If you do not accept my rights, why should I honor yours? If you won’t accept my winning candidate, why should I accept yours? To borrow from boxing, our Constitution gives us an accommodating ring for the spirited contest and rules to make the fight fair. If we jump from the ring and begin to throw chairs at each other, however, we abandon the rule of law at our peril.
If you are aggrieved by the result of an election, you are not without a remedy: due process of law. Carl Schurz, a Union Army General in our Civil War, is often quoted as saying, “My country, right or wrong,” but the rest of his quotation is often omitted: “if right, to be kept right, and if wrong, to be set right.” Office holders must stand for reelection on a regular basis.
To enable you vigorously to pursue these remedies, the First Amendment gives you rights to freedom of speech, to peacefully assemble, loudly to petition the government for a redress of grievances, and to a free press.
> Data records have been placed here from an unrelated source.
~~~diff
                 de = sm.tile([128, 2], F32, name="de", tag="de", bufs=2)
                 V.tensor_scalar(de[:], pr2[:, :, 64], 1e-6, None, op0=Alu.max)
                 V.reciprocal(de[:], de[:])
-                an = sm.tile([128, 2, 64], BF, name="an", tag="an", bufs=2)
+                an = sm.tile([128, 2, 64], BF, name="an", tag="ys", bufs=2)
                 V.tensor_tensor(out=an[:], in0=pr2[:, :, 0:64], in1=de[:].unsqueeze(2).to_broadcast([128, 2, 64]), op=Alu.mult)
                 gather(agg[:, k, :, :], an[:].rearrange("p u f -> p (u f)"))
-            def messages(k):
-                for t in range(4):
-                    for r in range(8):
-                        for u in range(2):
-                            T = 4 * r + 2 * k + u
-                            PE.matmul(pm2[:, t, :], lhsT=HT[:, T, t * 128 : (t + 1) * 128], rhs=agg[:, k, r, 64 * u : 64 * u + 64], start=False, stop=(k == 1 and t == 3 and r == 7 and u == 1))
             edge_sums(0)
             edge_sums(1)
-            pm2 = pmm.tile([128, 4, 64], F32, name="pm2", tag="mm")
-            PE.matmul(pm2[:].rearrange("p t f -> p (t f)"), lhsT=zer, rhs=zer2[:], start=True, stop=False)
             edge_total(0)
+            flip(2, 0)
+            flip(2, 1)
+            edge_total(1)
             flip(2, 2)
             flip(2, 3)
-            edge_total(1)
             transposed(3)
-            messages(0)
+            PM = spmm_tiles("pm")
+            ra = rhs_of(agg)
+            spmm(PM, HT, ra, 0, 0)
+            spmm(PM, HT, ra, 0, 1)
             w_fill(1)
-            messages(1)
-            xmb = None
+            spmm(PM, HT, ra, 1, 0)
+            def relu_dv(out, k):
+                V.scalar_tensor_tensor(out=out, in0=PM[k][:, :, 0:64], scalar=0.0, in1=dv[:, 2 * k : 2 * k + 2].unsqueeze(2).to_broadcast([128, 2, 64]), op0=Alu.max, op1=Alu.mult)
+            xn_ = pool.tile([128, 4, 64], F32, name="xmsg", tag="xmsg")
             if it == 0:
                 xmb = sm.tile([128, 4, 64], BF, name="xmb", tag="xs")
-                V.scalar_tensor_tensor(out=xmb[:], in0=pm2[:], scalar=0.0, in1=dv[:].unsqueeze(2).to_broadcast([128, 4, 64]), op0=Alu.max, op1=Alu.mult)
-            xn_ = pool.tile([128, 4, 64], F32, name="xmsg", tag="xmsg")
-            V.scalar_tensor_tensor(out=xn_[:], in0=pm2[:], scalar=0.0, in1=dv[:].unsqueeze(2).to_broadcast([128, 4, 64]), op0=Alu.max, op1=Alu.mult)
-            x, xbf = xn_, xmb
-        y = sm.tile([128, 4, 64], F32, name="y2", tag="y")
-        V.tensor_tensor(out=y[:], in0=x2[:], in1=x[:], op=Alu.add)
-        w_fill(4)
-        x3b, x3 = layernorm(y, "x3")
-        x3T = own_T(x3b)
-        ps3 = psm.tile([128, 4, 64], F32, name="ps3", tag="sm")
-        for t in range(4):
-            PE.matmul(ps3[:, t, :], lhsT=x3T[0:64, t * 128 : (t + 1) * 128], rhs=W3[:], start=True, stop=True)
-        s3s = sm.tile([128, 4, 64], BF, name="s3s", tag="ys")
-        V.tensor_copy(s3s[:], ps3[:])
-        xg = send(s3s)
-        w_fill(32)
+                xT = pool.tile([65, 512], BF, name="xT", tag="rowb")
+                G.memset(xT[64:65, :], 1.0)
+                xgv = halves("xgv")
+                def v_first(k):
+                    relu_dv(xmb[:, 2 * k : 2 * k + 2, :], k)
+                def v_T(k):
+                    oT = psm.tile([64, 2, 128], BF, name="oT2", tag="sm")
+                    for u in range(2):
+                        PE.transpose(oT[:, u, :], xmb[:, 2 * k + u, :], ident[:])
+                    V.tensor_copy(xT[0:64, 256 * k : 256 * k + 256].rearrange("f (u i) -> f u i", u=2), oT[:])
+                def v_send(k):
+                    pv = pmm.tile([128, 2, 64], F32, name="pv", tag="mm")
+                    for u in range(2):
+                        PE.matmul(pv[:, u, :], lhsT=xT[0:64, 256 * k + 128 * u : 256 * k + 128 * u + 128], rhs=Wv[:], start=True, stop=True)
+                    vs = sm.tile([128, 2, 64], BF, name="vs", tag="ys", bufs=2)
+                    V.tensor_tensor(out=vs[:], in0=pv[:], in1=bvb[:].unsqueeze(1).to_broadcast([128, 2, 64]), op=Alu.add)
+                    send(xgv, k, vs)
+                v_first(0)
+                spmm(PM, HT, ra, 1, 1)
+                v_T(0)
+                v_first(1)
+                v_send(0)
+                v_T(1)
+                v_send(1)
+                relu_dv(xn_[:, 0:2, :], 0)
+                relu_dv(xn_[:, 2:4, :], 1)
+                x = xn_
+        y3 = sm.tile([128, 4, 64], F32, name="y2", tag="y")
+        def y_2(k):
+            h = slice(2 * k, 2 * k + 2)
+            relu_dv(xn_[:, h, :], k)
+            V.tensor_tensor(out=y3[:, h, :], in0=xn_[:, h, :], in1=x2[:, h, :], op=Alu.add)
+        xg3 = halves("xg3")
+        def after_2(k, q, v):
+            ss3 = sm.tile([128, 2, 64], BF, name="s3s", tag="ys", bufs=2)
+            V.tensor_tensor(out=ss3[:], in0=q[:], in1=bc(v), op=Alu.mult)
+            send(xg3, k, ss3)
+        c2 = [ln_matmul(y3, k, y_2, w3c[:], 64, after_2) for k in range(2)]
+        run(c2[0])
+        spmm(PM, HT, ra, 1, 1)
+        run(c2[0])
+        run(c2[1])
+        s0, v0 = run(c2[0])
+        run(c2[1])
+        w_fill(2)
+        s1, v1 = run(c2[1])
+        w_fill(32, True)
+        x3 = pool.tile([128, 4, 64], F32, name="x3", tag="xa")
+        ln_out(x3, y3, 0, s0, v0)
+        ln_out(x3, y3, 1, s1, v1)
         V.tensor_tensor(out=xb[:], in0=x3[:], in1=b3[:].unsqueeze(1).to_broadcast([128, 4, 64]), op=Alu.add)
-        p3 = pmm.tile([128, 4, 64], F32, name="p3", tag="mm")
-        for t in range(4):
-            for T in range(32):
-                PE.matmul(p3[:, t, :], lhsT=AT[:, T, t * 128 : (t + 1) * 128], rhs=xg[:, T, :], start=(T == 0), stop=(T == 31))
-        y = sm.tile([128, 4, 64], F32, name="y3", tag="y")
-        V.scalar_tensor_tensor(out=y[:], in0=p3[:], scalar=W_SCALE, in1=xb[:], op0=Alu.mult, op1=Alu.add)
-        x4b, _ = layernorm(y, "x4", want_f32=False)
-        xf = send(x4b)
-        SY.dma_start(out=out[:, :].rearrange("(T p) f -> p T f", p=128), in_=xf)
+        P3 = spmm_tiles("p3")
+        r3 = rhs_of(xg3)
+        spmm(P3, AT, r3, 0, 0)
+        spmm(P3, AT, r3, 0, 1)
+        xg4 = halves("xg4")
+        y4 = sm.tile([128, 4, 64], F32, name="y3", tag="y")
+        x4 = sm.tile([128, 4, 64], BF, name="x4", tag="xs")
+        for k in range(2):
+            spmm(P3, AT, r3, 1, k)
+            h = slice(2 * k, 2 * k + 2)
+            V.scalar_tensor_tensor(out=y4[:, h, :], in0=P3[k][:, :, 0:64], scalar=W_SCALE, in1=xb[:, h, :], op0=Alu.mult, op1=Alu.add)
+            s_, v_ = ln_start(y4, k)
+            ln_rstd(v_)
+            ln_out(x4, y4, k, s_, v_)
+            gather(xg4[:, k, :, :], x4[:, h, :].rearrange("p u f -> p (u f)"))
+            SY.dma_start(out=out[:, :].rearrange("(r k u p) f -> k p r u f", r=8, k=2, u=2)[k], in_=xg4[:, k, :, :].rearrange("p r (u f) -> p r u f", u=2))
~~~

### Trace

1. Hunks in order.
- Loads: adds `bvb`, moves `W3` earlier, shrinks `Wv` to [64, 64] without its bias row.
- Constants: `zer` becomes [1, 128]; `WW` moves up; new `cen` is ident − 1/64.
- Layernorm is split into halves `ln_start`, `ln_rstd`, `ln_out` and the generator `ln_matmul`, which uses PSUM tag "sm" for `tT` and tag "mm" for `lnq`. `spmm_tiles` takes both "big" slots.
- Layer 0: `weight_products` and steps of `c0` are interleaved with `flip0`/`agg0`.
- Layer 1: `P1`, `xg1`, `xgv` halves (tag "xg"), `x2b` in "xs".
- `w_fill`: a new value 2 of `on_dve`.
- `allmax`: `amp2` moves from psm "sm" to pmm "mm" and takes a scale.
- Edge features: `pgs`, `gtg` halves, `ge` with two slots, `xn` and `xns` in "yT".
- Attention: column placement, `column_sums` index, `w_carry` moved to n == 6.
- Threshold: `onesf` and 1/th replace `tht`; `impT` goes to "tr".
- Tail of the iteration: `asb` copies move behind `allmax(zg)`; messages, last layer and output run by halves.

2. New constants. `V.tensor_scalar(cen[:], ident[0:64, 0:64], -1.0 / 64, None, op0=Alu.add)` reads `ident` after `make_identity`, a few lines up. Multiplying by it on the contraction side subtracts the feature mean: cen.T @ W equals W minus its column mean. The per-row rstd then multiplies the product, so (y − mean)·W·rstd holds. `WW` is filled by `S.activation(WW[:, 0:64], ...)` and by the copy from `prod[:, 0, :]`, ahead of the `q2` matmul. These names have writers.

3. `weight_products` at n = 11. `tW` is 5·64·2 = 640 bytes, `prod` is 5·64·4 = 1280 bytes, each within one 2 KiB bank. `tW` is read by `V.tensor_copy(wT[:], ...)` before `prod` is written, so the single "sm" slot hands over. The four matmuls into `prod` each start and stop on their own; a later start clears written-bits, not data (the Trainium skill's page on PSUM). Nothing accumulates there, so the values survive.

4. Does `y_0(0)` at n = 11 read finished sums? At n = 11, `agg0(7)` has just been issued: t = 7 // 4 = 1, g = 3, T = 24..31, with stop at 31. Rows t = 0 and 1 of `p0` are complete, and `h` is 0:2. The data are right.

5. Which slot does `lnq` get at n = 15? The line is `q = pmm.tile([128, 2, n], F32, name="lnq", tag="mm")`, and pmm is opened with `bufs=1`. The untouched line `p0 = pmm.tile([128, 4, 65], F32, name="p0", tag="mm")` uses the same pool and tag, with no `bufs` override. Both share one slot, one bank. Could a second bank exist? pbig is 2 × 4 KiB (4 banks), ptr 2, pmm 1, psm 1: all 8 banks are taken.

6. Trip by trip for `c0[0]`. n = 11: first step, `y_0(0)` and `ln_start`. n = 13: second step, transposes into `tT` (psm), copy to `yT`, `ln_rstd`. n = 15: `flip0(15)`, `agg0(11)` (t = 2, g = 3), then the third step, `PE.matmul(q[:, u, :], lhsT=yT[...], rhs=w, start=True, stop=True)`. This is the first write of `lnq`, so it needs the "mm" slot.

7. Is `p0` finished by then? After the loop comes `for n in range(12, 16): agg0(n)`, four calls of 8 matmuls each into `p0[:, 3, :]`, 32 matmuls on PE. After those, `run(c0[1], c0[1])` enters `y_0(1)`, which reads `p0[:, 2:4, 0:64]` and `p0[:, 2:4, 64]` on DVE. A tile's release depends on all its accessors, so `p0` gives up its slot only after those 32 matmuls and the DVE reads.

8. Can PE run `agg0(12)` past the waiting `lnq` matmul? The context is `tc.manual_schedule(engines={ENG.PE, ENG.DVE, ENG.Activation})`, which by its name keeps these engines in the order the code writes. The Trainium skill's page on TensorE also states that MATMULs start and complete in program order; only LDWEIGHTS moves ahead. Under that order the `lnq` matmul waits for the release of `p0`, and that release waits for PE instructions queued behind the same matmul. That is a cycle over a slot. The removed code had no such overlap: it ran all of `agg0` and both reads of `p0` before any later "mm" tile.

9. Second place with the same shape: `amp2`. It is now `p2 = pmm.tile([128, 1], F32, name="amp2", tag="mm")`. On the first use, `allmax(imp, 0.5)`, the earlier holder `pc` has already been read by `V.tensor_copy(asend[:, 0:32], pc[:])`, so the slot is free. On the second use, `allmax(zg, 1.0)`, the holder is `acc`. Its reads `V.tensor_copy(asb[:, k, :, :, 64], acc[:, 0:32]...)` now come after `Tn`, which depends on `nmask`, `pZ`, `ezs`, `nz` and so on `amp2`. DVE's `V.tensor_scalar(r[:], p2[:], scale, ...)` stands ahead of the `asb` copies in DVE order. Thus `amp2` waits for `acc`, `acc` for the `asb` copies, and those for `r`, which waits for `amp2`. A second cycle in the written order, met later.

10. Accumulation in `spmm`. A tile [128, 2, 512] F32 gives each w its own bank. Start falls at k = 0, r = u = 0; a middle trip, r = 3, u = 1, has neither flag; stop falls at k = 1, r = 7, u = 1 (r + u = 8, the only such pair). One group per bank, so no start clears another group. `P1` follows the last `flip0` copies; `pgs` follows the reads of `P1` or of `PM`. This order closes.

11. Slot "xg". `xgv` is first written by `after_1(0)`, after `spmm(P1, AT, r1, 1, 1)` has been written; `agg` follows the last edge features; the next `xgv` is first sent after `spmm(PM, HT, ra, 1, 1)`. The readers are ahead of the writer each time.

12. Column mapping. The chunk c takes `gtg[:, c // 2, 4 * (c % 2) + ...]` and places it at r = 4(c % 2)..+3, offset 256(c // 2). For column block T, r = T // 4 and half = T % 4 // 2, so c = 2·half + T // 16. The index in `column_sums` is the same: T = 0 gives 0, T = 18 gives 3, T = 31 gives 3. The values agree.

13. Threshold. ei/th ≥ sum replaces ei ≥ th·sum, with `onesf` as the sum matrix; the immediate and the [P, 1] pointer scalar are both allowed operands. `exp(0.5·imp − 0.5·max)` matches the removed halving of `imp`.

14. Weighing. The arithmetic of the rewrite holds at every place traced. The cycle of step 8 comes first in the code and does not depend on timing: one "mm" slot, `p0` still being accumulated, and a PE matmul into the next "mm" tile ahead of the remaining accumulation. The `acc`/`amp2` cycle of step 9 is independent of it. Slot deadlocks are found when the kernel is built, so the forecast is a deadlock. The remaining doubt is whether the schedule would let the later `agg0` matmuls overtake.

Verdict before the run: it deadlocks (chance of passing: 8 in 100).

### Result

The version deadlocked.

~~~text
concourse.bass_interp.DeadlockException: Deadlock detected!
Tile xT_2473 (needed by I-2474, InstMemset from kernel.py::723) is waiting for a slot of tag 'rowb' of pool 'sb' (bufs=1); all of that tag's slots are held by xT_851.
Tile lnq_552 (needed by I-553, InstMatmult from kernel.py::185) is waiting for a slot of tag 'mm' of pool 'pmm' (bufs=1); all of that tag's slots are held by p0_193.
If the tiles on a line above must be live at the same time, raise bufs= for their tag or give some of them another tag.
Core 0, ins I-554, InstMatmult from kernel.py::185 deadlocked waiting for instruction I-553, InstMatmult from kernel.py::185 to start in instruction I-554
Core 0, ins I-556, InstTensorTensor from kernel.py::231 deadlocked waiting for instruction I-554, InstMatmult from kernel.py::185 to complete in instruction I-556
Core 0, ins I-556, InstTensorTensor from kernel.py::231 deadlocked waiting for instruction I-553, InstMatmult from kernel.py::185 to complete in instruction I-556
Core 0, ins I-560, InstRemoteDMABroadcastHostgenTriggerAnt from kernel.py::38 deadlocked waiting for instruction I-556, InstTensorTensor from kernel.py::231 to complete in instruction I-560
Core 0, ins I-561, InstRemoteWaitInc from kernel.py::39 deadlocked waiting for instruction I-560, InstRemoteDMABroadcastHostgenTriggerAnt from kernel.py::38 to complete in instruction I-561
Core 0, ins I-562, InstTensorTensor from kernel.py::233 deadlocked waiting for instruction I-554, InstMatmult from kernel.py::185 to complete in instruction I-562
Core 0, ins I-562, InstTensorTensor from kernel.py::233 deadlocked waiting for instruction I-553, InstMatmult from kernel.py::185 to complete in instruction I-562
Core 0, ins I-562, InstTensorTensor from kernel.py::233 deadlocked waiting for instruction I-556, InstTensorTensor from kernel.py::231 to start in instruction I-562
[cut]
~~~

Most importantly you have an untrammeled right to vote. The Supreme Court has called the right to vote “fundamental,” because it is “preservative of all rights.”
Change, however, must reflect the will of the people, and the will of the people is not easy to ascertain or to authorize. The task is staggering. The diversity of interests in our nation is immense: young and old, wealthy and wanting, conservative and progressive, capitalist and socialist, rural and metropolitan, different ethnicities, religions, secular convictions, sexual orientation, and gender identity.
Unlike dictatorships, democracy does not offer an instant fix. Due process can be slow, noisy and unpredictable, but robust debate and thoughtful deliberation after a full hearing are its lifeblood. Without appropriate process, democracy cannot exist. Although it is called due process, it has momentous substance. The “how” we elect our leaders is as important as what the outcomes are.
President Jimmy Carter said, “We become not a melting pot, but a beautiful mosaic. Different people, different beliefs, different yearnings, different hopes, different dreams.” Yet out of all of these vast disparities, we expect to create “e pluribus unum”: one from many. Unless we can accomplish this feat, we will not achieve our goal of one nation with liberty and equal justice for all.
Making one out of many, however, does not mean that we must lose our identities and beliefs. It means only adding a critical dimension to who we are as individuals, the element of sincerely pledging allegiance to our constitutional democratic enterprise.
Ben was correct when he admonished us to hang together. Our Constitution promises a path to “a more perfect Union,” not one that will always deliver our personal preference in elected officials.
But just think, we might have been born in North Korea under Kim Jong Un, in China under Xi Jinping, in Russia under Putin, or Venezuela under Maduro.
Aren’t we fortunate to live here, doing our best to hang together? Now let’s put our shoulders to the wheel to make it work!